* [Required action]:
From the records below, copy out exactly the lines from the one containing "np.random.seed(seed)" to the one containing "s = lambda fan_in: 1.0", both included. Add nothing else.

--- Exercise data Enclosed Below ---

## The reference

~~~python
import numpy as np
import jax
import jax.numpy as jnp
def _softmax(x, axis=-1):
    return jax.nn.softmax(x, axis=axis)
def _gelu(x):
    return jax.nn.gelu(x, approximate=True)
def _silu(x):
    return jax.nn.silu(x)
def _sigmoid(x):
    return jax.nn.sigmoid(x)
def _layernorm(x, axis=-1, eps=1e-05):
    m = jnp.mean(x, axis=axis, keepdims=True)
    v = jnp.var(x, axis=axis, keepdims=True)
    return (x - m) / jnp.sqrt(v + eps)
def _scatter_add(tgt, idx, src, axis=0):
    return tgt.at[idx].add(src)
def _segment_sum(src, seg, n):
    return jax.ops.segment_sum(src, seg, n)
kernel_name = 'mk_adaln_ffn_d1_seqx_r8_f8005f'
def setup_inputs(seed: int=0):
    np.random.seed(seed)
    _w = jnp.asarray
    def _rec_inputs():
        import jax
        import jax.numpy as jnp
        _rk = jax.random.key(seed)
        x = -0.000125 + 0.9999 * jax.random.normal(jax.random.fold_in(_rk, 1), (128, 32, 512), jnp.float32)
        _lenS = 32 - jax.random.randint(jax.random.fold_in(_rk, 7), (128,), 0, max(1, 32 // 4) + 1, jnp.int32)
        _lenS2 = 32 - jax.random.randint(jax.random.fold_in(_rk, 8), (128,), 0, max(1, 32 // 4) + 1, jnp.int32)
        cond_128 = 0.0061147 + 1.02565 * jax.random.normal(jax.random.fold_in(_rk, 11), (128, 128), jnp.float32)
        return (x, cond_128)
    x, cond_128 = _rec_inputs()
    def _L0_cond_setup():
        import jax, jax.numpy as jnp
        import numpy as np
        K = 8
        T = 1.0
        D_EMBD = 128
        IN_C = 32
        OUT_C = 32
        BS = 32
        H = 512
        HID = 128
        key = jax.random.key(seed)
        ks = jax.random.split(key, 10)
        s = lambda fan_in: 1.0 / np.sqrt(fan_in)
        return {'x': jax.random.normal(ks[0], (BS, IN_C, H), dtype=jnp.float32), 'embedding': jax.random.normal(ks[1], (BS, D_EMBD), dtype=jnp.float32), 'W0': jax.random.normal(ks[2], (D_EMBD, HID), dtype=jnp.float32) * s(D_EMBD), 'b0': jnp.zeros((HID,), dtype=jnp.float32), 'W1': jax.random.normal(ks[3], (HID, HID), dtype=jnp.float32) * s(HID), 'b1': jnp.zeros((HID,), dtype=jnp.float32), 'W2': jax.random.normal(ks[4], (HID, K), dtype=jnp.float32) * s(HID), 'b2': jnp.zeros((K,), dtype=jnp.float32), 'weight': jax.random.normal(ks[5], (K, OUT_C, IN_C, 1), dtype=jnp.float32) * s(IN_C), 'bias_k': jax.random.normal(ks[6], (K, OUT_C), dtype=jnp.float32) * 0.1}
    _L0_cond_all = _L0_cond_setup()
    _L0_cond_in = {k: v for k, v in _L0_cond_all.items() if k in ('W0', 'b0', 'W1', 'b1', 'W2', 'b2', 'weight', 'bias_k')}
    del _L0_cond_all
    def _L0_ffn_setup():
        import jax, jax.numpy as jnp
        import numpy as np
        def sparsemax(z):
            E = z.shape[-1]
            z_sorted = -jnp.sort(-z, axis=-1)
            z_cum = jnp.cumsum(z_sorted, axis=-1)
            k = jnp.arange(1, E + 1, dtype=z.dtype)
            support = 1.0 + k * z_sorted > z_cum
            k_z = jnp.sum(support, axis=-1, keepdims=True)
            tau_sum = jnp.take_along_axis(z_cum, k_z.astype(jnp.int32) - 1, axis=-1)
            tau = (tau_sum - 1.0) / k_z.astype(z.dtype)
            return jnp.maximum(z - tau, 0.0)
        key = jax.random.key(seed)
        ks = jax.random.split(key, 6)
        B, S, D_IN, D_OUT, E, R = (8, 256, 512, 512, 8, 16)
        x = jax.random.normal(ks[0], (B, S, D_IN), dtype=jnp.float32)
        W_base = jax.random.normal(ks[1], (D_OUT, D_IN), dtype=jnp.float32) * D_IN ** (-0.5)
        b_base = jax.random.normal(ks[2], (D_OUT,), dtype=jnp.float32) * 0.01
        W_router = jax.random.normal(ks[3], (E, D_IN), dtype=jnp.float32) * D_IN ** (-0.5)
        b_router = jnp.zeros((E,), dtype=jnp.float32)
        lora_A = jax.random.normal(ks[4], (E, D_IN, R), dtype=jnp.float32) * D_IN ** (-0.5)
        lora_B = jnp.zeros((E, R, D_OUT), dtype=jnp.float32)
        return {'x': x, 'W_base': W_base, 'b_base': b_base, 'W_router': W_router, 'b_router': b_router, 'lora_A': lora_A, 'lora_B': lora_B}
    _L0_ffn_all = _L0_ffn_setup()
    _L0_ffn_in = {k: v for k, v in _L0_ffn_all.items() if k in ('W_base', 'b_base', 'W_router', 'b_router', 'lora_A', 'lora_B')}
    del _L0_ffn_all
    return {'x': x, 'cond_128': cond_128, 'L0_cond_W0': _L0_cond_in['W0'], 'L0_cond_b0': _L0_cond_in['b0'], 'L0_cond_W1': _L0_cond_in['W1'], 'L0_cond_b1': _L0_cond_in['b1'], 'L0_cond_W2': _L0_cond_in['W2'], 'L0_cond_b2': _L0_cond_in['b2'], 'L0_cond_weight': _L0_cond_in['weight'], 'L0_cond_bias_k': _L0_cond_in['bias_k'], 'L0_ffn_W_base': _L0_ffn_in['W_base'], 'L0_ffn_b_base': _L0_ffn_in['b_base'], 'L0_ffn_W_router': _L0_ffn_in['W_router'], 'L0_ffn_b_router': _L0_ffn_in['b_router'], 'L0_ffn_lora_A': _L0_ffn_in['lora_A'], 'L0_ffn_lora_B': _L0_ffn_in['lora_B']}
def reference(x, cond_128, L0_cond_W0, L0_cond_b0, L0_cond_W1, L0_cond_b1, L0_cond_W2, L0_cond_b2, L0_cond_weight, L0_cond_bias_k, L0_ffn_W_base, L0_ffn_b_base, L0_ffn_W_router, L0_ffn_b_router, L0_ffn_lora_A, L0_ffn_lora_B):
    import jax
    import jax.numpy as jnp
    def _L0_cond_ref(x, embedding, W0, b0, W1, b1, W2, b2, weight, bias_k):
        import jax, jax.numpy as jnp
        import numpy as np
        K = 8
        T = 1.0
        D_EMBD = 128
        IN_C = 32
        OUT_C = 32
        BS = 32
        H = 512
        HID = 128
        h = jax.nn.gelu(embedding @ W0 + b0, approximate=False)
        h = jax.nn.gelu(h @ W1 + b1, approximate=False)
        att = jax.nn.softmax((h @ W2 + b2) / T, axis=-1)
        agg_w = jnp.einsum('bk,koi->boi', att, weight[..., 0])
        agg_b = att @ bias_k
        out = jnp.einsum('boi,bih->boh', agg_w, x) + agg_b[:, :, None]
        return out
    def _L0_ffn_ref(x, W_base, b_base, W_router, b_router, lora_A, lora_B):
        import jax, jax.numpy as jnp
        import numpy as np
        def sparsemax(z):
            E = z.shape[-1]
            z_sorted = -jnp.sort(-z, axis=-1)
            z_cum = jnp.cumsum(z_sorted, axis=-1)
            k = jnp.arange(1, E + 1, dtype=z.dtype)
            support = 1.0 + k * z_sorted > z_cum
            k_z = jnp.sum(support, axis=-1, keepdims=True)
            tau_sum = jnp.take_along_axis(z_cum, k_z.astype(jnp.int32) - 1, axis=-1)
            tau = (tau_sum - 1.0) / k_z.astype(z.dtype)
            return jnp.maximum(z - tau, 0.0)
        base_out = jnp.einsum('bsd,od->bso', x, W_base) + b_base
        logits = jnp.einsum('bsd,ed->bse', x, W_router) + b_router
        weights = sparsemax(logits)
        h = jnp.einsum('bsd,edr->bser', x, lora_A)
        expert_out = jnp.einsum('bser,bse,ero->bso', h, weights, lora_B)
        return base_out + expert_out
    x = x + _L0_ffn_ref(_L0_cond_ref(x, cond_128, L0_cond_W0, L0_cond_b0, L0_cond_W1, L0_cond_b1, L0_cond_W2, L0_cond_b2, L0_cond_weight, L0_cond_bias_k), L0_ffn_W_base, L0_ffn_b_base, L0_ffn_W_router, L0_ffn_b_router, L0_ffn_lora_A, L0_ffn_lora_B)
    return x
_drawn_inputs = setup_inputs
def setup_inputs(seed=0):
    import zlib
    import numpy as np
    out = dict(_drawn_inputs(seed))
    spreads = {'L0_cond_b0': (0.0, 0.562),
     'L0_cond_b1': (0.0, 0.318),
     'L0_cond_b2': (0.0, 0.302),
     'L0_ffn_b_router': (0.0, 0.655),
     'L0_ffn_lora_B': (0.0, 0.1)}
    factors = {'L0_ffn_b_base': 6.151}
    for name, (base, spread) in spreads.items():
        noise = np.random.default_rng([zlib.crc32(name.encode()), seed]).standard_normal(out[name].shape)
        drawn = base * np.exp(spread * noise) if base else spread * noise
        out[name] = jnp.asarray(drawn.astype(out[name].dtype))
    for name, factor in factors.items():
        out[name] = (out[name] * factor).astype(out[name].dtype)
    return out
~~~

--- End of Enclosed Exercise data ---

* [Solution for this exercise]:
    np.random.seed(seed)
    _w = jnp.asarray
    def _rec_inputs():
        import jax
        import jax.numpy as jnp
        _rk = jax.random.key(seed)
        x = -0.000125 + 0.9999 * jax.random.normal(jax.random.fold_in(_rk, 1), (128, 32, 512), jnp.float32)
        _lenS = 32 - jax.random.randint(jax.random.fold_in(_rk, 7), (128,), 0, max(1, 32 // 4) + 1, jnp.int32)
        _lenS2 = 32 - jax.random.randint(jax.random.fold_in(_rk, 8), (128,), 0, max(1, 32 // 4) + 1, jnp.int32)
        cond_128 = 0.0061147 + 1.02565 * jax.random.normal(jax.random.fold_in(_rk, 11), (128, 128), jnp.float32)
        return (x, cond_128)
    x, cond_128 = _rec_inputs()
    def _L0_cond_setup():
        import jax, jax.numpy as jnp
        import numpy as np
        K = 8
        T = 1.0
        D_EMBD = 128
        IN_C = 32
        OUT_C = 32
        BS = 32
        H = 512
        HID = 128
        key = jax.random.key(seed)
        ks = jax.random.split(key, 10)
        s = lambda fan_in: 1.0 / np.sqrt(fan_in)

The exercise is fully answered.